Analysant cette situation Jocelyn Chan Low est d’avis que : “Très souvent, il y a des personnes qui se servent du communautarisme comme un outil pour arriver leurs propres fins, souvent financiers. Elles ne sont pas forcément sectaires, elles le font pour avoir des privilèges. Elles ne défendent pas leurs communautés mais leurs intérêts personnelles. Mais la grosse majorité des gens ne se laisse pas influencée. Nous voulons tous d’une société où il y a la paix, où nos enfants peuvent aller à l’école sans craintes. Personne ne veut revivre la bagarre raciale.”

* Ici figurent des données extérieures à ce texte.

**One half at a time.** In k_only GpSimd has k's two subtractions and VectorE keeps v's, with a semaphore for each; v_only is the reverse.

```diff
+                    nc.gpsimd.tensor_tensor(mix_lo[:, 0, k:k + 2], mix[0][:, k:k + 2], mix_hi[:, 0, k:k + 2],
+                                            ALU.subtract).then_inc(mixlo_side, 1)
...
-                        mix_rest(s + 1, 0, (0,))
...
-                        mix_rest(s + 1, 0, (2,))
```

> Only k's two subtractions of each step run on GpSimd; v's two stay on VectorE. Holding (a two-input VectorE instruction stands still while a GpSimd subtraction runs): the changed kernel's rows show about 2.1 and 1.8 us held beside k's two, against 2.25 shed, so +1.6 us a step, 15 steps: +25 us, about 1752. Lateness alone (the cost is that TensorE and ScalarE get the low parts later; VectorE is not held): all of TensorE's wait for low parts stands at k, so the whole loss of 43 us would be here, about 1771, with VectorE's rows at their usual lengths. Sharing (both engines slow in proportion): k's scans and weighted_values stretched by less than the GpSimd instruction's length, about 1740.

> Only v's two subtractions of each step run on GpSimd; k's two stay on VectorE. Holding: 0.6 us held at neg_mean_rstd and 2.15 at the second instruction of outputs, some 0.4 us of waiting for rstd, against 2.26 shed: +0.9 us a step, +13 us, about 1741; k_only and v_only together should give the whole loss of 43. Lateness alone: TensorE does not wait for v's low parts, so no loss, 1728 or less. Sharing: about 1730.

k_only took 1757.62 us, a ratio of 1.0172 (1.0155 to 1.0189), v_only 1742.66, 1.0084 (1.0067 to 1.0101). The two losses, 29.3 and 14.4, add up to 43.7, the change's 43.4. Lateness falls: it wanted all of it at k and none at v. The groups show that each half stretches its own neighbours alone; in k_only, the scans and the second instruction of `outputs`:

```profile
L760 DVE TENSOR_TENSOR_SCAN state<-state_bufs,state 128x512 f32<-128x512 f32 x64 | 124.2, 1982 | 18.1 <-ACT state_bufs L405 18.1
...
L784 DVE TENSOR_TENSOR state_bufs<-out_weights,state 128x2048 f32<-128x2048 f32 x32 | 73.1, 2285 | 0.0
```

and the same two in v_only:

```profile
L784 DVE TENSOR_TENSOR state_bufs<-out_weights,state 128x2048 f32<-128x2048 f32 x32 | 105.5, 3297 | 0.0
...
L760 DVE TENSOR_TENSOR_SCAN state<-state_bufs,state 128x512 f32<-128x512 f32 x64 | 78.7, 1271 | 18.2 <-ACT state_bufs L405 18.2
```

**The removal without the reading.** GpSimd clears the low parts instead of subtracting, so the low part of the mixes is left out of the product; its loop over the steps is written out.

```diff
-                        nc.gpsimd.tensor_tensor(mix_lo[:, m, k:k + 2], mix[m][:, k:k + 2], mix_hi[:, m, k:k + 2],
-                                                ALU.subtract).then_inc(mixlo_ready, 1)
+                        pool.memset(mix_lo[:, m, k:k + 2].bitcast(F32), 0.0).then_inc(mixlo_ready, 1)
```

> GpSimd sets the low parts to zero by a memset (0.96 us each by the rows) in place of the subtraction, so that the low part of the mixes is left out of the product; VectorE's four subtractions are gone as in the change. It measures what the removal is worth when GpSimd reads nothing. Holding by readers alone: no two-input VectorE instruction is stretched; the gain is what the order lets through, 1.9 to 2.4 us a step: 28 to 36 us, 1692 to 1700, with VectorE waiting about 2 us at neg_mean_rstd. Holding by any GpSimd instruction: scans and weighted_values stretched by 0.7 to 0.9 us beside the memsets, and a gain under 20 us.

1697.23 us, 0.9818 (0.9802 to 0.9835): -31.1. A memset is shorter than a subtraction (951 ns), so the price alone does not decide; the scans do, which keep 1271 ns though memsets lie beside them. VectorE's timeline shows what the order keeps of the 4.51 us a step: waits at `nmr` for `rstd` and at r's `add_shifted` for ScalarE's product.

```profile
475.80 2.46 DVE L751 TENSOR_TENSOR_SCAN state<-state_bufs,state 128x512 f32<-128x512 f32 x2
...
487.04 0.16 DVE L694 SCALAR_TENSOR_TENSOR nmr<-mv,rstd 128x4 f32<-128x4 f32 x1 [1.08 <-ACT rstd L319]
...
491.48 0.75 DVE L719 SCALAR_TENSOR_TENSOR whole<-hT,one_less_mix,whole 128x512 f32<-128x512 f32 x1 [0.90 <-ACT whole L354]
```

Toujours est-il que, cette petite poignée qui allume la mèche, demeure un danger pour la paix sociale. Comme le fait ressortir Jocelyn Chan Low, ces provocations font souvent réagir négativement. “À mon avis, c’est fait intentionnellement. Il peut y avoir une stratégie pour déstabiliser la montée de mécontentement du peuple.”
La peur de l’autre.
La tension est d’autant plus palpable lorsqu’il y a divergence d’opinions. En panne d’arguments, certains attaquent l’autre en critiquant sa communauté ou sa religion. Ces réflexes peuvent être un moyen de défense, dit la Dr Nirmala Savrimuthu-Carta, psychologue interculturelle. “A Maurice, nous sommes une société dite collectiviste et non individualiste. On se réfère à nos groupes d’appartenance. Les groupes les plus importants pour nous refont surface à travers leurs valeurs propres et leurs différences. C’est là où on aura tendance à adopter la préférence pour l’endo-groupe et parfois la discrimination pour l’exo-groupe. Dans les situations difficiles, nous aurons tendance à aller vers ce qui nous ressemble le plus, suivant nos appartenances. Cela peut être un groupe culturel, religieux ou autre.”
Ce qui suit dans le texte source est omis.